Aim of the task: Below are the records; copy exactly the stretch from the line containing "1. Hunks in order." through the line containing "(i) Cross attention", both ends included, and nothing else.

Records contained in a dataset
....................

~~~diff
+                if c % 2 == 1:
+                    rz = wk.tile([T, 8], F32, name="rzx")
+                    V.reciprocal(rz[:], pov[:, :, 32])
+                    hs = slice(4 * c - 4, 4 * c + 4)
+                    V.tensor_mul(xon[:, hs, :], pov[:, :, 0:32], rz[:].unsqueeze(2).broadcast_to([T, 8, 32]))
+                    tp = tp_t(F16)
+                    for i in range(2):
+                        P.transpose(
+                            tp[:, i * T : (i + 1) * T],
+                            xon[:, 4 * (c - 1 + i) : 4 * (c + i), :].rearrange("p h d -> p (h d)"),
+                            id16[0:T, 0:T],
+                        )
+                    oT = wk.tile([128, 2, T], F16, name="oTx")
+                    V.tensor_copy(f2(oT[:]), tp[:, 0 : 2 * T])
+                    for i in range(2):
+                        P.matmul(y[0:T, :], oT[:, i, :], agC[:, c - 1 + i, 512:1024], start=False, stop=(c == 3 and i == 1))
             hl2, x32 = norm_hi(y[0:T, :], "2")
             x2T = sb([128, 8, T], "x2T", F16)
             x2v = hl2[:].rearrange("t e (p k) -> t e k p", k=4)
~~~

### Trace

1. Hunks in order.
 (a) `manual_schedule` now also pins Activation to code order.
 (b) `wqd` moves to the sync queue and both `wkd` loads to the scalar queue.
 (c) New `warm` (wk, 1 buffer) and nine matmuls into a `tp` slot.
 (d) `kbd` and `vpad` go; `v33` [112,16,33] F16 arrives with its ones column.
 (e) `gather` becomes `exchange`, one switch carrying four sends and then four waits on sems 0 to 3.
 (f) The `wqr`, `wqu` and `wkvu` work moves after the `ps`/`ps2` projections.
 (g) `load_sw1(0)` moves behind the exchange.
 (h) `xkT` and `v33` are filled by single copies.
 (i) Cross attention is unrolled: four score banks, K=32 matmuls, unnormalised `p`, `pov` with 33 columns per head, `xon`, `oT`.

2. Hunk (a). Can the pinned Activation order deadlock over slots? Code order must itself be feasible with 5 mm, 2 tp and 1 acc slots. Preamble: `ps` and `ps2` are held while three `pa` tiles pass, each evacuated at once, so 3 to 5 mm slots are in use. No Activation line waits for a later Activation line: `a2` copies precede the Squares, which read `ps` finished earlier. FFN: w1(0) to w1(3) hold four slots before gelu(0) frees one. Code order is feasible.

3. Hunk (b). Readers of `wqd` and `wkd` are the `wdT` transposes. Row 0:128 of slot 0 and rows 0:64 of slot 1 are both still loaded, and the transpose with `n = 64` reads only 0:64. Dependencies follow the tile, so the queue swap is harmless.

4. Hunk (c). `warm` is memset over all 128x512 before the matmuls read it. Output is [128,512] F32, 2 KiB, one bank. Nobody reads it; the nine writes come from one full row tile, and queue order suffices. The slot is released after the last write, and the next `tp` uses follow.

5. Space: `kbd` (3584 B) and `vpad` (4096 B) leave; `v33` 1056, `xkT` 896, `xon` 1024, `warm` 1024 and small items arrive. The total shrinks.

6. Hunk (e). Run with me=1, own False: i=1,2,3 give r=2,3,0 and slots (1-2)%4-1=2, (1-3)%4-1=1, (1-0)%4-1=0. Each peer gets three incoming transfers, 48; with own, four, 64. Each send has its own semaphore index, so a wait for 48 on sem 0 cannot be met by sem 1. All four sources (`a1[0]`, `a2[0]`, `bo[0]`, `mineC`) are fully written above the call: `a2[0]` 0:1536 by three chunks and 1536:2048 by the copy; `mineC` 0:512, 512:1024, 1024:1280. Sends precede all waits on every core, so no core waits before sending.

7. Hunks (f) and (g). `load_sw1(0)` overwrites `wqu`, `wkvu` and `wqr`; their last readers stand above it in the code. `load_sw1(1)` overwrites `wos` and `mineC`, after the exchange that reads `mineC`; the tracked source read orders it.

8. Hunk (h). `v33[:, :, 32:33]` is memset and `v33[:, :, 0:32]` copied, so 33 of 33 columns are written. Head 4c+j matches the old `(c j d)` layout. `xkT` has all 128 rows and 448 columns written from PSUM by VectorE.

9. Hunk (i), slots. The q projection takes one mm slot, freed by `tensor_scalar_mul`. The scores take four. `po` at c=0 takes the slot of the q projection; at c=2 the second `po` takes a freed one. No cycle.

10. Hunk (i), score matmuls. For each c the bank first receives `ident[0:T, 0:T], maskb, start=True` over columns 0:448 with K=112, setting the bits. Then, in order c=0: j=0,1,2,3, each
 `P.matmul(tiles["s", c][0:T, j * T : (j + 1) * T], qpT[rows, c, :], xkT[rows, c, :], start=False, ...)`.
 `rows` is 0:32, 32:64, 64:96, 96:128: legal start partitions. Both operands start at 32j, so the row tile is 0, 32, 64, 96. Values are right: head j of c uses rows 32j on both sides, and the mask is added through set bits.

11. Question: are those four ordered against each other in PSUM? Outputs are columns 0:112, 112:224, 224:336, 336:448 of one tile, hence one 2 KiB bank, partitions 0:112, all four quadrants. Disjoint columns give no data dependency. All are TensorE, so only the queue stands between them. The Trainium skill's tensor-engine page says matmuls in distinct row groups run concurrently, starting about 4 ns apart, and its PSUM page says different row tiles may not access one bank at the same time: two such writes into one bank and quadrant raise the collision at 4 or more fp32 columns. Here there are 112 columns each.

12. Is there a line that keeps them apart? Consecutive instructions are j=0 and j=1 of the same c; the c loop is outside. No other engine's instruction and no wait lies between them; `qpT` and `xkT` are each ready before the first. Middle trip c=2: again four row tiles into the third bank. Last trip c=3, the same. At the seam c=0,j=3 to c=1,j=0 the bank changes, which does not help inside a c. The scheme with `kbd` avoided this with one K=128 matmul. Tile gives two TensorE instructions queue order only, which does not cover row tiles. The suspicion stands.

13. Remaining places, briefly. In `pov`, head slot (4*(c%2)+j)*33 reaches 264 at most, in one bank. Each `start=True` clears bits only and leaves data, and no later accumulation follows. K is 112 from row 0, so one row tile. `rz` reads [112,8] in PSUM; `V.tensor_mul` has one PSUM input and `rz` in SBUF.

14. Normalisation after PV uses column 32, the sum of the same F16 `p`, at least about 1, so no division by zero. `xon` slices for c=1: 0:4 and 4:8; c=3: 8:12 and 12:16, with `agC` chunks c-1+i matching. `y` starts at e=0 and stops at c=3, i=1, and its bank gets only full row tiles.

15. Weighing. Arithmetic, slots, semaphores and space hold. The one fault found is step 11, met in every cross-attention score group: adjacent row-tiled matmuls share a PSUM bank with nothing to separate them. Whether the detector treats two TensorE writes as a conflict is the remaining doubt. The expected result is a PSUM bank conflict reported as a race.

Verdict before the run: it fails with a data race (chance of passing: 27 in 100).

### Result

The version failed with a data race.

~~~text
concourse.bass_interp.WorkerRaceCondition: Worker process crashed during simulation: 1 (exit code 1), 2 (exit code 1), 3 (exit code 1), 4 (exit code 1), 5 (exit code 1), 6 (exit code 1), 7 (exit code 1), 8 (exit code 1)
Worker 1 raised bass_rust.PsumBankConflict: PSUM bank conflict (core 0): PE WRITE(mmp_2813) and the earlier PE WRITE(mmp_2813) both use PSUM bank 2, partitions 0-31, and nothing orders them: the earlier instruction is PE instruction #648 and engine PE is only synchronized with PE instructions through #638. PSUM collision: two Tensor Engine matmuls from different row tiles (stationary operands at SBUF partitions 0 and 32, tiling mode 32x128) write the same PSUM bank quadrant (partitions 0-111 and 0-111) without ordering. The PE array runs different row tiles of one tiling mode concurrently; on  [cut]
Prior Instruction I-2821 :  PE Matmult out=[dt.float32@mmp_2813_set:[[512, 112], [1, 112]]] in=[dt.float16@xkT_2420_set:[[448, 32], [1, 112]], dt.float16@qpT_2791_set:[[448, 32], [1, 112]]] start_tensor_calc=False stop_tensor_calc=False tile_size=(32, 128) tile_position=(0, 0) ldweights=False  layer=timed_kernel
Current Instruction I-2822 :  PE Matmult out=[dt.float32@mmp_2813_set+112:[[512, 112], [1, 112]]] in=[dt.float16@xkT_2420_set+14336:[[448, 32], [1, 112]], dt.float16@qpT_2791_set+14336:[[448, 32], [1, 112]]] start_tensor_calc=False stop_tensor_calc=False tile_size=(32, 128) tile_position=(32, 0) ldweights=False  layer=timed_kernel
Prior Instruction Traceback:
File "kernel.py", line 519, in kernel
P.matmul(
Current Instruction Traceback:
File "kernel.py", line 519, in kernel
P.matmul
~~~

....................

Output of the task:
1. Hunks in order.
 (a) `manual_schedule` now also pins Activation to code order.
 (b) `wqd` moves to the sync queue and both `wkd` loads to the scalar queue.
 (c) New `warm` (wk, 1 buffer) and nine matmuls into a `tp` slot.
 (d) `kbd` and `vpad` go; `v33` [112,16,33] F16 arrives with its ones column.
 (e) `gather` becomes `exchange`, one switch carrying four sends and then four waits on sems 0 to 3.
 (f) The `wqr`, `wqu` and `wkvu` work moves after the `ps`/`ps2` projections.
 (g) `load_sw1(0)` moves behind the exchange.
 (h) `xkT` and `v33` are filled by single copies.
 (i) Cross attention is unrolled: four score banks, K=32 matmuls, unnormalised `p`, `pov` with 33 columns per head, `xon`, `oT`.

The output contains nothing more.